Saved entries:
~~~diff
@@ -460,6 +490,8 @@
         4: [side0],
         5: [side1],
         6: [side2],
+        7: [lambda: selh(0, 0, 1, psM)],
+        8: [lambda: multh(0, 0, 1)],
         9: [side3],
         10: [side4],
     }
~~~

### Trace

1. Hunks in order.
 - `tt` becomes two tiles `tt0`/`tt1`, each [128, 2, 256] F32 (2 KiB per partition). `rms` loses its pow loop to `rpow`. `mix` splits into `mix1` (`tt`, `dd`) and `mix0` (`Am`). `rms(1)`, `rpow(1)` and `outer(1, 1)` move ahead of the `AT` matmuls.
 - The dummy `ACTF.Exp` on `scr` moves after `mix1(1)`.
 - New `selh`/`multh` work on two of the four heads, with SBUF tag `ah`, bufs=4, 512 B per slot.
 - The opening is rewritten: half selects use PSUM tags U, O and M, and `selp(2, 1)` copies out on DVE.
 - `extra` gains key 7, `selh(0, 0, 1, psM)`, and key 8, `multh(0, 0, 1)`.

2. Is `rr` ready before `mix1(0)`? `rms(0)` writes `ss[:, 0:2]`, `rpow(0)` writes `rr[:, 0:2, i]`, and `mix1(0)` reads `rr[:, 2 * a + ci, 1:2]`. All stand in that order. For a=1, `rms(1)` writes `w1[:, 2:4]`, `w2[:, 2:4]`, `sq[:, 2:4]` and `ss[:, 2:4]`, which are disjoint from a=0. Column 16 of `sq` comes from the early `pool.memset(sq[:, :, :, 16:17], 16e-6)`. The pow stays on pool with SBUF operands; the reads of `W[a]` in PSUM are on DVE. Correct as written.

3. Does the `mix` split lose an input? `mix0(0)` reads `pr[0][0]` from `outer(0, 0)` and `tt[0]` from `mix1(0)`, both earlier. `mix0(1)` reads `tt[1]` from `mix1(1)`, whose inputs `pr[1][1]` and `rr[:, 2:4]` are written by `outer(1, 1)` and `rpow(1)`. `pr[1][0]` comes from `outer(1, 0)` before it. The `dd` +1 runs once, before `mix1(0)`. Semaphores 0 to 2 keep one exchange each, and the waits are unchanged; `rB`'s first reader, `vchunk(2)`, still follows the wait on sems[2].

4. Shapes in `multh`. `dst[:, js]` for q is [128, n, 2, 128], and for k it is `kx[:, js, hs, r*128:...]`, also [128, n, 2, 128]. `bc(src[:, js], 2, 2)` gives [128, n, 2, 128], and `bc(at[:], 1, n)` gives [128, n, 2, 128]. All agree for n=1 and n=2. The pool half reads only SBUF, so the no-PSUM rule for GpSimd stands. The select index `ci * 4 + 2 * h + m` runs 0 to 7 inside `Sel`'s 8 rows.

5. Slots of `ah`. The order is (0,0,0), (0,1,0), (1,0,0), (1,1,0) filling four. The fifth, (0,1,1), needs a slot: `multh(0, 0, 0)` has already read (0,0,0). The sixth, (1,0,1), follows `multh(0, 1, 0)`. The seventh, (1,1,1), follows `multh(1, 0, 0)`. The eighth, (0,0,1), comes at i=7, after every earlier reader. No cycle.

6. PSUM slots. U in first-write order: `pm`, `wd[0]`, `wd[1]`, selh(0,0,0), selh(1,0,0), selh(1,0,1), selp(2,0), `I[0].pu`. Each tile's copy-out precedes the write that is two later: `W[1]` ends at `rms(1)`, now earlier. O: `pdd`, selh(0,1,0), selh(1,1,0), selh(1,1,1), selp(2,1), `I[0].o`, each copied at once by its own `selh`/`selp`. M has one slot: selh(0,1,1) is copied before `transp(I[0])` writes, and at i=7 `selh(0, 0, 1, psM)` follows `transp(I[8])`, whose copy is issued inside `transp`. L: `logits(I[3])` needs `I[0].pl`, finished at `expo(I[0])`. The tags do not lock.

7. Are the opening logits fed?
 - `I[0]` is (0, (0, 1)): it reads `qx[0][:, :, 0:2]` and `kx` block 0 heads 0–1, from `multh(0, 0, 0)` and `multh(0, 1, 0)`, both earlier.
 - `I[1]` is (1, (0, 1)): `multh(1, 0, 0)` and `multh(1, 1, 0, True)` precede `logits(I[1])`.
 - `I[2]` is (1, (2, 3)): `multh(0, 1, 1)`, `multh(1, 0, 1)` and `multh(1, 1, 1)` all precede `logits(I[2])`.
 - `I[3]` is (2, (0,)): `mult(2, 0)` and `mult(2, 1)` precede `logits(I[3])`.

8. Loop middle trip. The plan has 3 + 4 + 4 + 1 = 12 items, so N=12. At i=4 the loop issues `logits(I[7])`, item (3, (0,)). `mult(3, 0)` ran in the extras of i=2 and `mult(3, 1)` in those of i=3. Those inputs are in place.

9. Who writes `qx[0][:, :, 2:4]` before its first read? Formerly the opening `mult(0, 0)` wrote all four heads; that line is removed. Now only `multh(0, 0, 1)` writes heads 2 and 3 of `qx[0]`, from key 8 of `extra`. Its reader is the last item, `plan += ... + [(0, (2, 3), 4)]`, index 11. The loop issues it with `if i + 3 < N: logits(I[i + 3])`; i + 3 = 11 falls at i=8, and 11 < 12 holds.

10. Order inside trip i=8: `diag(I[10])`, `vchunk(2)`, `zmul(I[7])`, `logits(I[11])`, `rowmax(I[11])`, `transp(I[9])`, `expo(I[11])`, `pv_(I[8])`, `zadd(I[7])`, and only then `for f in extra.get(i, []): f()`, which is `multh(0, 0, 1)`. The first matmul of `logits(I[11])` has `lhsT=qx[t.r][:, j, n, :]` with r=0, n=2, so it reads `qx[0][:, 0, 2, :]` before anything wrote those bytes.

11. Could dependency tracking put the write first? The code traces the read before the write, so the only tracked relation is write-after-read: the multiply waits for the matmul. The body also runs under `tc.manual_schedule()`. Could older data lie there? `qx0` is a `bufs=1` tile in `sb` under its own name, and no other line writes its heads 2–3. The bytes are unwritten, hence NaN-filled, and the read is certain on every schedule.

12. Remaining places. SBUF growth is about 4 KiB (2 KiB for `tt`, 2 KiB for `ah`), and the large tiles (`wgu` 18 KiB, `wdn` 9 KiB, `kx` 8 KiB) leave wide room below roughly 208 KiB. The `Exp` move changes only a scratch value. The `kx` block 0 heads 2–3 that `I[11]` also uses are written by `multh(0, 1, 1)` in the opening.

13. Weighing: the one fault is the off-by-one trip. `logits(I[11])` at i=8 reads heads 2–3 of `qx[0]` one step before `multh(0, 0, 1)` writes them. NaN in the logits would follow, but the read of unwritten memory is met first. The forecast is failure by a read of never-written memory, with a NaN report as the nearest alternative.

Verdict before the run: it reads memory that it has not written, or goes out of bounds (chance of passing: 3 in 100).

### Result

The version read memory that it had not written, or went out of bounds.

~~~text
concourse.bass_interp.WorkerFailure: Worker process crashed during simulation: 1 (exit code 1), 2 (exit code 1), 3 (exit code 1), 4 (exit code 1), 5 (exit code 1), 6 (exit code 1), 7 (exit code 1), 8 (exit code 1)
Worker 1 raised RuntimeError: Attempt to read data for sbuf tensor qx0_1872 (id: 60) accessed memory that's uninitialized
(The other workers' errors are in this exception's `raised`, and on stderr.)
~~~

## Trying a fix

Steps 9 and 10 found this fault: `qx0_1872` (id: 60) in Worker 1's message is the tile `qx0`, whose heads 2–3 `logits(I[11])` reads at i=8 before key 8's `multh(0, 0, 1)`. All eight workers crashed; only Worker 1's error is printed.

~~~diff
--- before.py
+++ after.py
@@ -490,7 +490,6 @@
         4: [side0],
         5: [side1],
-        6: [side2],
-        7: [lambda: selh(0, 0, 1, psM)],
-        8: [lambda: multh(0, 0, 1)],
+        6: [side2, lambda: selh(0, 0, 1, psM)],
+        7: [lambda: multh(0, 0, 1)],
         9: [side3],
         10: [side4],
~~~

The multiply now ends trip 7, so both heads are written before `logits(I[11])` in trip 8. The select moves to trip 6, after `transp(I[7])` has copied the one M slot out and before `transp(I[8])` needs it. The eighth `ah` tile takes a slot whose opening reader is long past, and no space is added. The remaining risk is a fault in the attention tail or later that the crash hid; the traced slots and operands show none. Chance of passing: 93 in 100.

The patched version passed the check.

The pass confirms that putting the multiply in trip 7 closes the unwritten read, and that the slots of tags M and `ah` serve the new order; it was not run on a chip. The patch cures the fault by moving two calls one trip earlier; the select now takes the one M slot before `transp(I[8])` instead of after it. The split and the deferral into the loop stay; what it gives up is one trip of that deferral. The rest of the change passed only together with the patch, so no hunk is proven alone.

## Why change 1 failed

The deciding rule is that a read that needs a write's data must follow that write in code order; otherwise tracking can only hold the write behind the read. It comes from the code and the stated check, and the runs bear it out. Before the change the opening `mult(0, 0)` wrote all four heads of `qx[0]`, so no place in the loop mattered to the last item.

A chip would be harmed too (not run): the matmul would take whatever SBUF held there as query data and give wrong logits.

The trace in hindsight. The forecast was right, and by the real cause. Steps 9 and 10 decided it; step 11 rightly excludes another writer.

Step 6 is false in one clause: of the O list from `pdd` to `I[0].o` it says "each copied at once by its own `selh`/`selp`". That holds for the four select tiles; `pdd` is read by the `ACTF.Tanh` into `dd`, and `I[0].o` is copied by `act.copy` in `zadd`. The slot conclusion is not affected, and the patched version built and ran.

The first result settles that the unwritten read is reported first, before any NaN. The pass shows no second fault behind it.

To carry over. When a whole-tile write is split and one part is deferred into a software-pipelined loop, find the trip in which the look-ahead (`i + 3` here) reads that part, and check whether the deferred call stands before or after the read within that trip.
...
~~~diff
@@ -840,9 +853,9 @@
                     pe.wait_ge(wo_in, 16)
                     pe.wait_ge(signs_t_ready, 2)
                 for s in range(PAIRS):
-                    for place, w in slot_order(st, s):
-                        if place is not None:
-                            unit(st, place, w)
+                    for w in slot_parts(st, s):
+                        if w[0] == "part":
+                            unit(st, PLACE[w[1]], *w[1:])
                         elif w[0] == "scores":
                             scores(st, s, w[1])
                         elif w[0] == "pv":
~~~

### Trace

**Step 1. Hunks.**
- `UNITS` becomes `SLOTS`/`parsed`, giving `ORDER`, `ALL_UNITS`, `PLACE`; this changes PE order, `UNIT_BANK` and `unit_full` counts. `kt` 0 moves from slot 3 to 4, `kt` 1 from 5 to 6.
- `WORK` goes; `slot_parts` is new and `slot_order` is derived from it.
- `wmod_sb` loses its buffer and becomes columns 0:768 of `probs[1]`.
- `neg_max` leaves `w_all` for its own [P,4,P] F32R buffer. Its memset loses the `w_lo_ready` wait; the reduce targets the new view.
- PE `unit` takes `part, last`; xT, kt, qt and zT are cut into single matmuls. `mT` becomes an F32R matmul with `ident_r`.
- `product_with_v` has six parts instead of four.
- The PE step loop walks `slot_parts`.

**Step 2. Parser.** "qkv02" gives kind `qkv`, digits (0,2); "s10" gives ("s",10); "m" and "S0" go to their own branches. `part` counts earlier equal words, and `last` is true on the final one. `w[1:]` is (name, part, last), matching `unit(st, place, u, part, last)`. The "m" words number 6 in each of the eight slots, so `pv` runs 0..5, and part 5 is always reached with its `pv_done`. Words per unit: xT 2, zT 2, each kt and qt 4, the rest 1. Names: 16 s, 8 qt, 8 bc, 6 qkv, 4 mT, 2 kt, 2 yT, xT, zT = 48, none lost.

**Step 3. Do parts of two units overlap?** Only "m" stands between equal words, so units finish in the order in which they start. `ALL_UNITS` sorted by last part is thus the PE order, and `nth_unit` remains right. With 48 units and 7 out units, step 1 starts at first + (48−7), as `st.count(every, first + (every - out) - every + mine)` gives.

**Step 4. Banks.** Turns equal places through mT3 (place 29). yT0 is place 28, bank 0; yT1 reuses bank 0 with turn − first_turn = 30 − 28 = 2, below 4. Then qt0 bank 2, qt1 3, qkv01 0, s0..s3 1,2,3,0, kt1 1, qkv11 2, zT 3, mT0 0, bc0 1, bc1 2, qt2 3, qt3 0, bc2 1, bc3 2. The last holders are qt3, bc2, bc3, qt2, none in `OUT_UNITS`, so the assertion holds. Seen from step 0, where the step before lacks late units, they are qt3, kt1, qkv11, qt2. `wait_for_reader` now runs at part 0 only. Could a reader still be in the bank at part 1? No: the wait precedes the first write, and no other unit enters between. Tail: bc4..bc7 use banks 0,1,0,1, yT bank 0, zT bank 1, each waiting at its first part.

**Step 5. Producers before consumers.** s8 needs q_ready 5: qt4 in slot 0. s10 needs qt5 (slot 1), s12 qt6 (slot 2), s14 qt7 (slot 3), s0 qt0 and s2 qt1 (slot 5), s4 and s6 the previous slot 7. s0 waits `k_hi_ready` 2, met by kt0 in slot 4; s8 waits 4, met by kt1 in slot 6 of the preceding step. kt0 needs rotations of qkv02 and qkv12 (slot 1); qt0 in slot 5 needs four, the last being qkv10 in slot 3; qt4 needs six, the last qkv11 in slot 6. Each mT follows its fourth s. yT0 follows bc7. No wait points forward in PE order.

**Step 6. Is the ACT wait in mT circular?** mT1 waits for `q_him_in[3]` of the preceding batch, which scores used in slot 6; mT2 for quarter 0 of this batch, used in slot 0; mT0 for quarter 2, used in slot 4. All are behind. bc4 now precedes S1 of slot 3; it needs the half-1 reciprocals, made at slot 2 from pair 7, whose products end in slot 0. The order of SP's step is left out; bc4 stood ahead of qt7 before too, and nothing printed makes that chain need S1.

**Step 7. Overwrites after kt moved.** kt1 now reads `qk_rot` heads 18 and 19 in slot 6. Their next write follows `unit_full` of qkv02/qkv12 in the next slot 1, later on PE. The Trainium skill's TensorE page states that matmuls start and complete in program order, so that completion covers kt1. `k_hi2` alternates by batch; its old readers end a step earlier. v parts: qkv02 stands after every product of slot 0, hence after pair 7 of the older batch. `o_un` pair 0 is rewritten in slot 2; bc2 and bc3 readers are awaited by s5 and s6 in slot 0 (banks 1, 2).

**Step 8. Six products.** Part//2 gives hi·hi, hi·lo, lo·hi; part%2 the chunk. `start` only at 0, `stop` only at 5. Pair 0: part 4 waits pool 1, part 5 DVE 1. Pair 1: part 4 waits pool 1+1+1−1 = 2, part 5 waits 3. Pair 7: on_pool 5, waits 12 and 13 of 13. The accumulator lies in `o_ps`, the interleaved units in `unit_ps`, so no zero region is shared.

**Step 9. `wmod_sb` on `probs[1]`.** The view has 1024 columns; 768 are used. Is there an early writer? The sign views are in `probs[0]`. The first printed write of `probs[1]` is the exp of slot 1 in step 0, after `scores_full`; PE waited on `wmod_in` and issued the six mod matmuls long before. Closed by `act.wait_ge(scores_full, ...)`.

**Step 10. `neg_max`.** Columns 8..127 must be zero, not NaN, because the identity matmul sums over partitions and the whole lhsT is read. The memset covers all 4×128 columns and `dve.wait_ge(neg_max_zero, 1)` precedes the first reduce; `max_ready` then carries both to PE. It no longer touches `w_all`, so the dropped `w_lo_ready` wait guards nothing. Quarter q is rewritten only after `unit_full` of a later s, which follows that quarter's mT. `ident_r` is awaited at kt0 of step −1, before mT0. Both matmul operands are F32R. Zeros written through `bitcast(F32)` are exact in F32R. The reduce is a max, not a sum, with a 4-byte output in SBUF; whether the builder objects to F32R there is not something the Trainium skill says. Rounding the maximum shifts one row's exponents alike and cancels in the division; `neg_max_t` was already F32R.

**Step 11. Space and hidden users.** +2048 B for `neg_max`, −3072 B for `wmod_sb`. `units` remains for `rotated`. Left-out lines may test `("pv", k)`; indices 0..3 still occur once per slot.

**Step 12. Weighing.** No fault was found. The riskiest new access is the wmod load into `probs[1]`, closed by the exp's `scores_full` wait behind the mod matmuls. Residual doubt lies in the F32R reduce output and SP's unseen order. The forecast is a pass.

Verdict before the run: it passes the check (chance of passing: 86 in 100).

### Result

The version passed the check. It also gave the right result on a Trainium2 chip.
--
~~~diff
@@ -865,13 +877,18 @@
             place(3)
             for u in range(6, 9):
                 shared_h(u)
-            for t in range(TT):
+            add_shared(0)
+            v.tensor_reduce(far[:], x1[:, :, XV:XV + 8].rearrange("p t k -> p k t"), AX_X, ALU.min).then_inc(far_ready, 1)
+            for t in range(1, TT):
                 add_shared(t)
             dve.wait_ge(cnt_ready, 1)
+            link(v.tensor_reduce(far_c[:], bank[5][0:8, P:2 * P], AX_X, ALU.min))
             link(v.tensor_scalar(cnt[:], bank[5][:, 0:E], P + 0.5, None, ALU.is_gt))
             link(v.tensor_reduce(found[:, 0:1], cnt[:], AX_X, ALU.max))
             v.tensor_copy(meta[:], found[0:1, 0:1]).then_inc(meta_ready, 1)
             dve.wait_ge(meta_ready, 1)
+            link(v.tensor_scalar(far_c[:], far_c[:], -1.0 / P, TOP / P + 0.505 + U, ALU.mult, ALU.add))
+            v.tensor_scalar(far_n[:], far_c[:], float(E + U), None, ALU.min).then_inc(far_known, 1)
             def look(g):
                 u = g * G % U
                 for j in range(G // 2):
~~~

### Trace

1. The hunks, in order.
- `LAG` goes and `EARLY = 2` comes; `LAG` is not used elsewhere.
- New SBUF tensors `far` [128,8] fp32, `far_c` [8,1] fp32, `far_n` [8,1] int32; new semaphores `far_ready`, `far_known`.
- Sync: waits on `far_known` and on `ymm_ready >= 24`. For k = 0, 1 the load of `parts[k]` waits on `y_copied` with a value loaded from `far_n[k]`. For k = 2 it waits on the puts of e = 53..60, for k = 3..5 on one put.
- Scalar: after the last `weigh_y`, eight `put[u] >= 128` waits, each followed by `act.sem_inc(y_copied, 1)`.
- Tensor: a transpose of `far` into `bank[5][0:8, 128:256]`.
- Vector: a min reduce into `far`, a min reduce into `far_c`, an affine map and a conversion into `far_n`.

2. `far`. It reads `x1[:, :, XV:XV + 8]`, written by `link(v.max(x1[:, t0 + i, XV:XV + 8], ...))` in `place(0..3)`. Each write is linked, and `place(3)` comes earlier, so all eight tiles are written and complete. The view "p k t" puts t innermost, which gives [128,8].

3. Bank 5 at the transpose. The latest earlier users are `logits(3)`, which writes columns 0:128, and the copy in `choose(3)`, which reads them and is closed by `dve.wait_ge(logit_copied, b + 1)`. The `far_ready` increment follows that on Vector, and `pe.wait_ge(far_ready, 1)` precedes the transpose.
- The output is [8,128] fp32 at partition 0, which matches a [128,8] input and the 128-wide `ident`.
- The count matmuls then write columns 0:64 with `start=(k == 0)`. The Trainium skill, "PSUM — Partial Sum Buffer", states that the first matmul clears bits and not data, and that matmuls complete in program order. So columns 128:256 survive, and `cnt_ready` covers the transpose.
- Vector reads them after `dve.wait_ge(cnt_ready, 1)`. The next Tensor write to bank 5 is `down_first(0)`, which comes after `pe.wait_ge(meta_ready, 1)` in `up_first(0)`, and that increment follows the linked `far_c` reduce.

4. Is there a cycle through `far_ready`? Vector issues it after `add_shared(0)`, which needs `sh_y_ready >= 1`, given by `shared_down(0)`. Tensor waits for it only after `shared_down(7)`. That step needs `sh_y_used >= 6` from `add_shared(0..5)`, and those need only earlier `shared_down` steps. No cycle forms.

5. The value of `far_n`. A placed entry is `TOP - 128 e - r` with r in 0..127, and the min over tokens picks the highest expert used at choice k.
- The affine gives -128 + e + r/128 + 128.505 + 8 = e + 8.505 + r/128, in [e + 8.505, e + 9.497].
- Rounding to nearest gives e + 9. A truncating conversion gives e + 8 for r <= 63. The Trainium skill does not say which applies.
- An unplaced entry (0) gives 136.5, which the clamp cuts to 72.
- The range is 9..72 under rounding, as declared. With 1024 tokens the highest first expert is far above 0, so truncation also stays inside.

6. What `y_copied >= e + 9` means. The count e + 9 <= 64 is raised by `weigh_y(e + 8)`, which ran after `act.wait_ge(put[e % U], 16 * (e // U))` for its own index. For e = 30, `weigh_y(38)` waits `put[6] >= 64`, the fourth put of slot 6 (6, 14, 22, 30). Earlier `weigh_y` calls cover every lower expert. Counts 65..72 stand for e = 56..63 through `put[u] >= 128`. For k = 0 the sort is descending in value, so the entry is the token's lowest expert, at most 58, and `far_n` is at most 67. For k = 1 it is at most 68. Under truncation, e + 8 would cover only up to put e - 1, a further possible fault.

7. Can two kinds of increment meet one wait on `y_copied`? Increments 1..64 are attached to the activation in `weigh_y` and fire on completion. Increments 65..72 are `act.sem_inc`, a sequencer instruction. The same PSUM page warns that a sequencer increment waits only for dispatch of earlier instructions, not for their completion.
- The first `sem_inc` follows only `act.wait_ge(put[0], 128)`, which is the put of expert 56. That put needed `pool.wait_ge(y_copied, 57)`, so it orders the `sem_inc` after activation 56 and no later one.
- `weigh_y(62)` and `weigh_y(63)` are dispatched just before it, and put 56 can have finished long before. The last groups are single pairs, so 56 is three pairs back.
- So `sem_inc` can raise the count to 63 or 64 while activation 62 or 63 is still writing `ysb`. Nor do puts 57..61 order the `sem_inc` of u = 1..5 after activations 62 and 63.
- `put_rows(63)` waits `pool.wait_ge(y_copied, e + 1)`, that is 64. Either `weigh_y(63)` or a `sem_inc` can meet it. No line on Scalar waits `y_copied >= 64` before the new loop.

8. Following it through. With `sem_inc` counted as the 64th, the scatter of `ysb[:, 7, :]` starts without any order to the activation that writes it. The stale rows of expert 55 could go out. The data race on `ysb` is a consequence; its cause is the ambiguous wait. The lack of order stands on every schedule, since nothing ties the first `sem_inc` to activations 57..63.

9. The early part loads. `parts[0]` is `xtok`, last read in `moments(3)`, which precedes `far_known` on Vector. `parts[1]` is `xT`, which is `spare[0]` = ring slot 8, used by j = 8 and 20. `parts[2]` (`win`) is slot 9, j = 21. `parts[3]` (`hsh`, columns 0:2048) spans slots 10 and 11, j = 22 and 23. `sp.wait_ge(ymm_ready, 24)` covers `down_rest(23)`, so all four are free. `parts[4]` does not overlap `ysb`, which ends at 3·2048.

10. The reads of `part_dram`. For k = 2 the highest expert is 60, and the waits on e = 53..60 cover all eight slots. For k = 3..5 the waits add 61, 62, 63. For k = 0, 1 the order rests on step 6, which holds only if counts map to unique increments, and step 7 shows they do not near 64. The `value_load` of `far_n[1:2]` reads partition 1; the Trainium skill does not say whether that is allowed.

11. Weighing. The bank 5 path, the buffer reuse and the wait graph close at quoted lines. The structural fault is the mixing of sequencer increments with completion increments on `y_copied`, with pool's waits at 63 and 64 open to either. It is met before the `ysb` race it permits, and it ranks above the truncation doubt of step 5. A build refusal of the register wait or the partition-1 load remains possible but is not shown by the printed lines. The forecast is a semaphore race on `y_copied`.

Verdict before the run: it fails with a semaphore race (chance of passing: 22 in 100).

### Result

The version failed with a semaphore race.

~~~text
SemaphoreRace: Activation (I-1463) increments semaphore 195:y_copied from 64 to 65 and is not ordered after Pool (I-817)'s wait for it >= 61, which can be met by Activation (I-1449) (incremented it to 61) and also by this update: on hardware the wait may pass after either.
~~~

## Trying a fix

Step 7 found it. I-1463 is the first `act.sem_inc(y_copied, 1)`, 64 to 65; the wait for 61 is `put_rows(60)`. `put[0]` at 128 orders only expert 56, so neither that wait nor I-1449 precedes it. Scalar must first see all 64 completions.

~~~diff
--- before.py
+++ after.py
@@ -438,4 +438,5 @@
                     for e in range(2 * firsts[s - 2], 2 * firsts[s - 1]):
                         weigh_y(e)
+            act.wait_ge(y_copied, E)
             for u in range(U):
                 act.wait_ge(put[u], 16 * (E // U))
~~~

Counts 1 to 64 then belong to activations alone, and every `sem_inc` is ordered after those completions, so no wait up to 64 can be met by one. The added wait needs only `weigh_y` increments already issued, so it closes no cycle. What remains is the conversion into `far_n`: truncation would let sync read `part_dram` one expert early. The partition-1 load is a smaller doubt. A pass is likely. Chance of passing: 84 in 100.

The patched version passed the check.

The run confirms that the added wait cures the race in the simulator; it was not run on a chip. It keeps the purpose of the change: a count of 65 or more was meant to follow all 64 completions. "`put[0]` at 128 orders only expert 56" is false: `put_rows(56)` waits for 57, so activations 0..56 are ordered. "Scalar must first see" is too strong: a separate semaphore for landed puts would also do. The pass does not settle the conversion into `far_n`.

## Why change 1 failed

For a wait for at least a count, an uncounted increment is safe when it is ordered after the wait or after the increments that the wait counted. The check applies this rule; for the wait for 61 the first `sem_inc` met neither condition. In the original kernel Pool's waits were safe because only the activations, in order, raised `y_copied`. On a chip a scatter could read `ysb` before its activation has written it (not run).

WORK TO COMPLETE:
Look above for the line holding "the new loop.", then set down exactly that line and every line after it up to and including the line holding "11. Weighing. The", with nothing else.

EXERCISE ANSWER:
- `put_rows(63)` waits `pool.wait_ge(y_copied, e + 1)`, that is 64. Either `weigh_y(63)` or a `sem_inc` can meet it. No line on Scalar waits `y_copied >= 64` before the new loop.

8. Following it through. With `sem_inc` counted as the 64th, the scatter of `ysb[:, 7, :]` starts without any order to the activation that writes it. The stale rows of expert 55 could go out. The data race on `ysb` is a consequence; its cause is the ambiguous wait. The lack of order stands on every schedule, since nothing ties the first `sem_inc` to activations 57..63.

9. The early part loads. `parts[0]` is `xtok`, last read in `moments(3)`, which precedes `far_known` on Vector. `parts[1]` is `xT`, which is `spare[0]` = ring slot 8, used by j = 8 and 20. `parts[2]` (`win`) is slot 9, j = 21. `parts[3]` (`hsh`, columns 0:2048) spans slots 10 and 11, j = 22 and 23. `sp.wait_ge(ymm_ready, 24)` covers `down_rest(23)`, so all four are free. `parts[4]` does not overlap `ysb`, which ends at 3·2048.

10. The reads of `part_dram`. For k = 2 the highest expert is 60, and the waits on e = 53..60 cover all eight slots. For k = 3..5 the waits add 61, 62, 63. For k = 0, 1 the order rests on step 6, which holds only if counts map to unique increments, and step 7 shows they do not near 64. The `value_load` of `far_n[1:2]` reads partition 1; the Trainium skill does not say whether that is allowed.

11. Weighing. The bank 5 path, the buffer reuse and the wait graph close at quoted lines. The structural fault is the mixing of sequencer increments with completion increments on `y_copied`, with pool's waits at 63 and 64 open to either. It is met before the `ysb` race it permits, and it ranks above the truncation doubt of step 5. A build refusal of the register wait or the partition-1 load remains possible but is not shown by the printed lines. The forecast is a semaphore race on `y_copied`.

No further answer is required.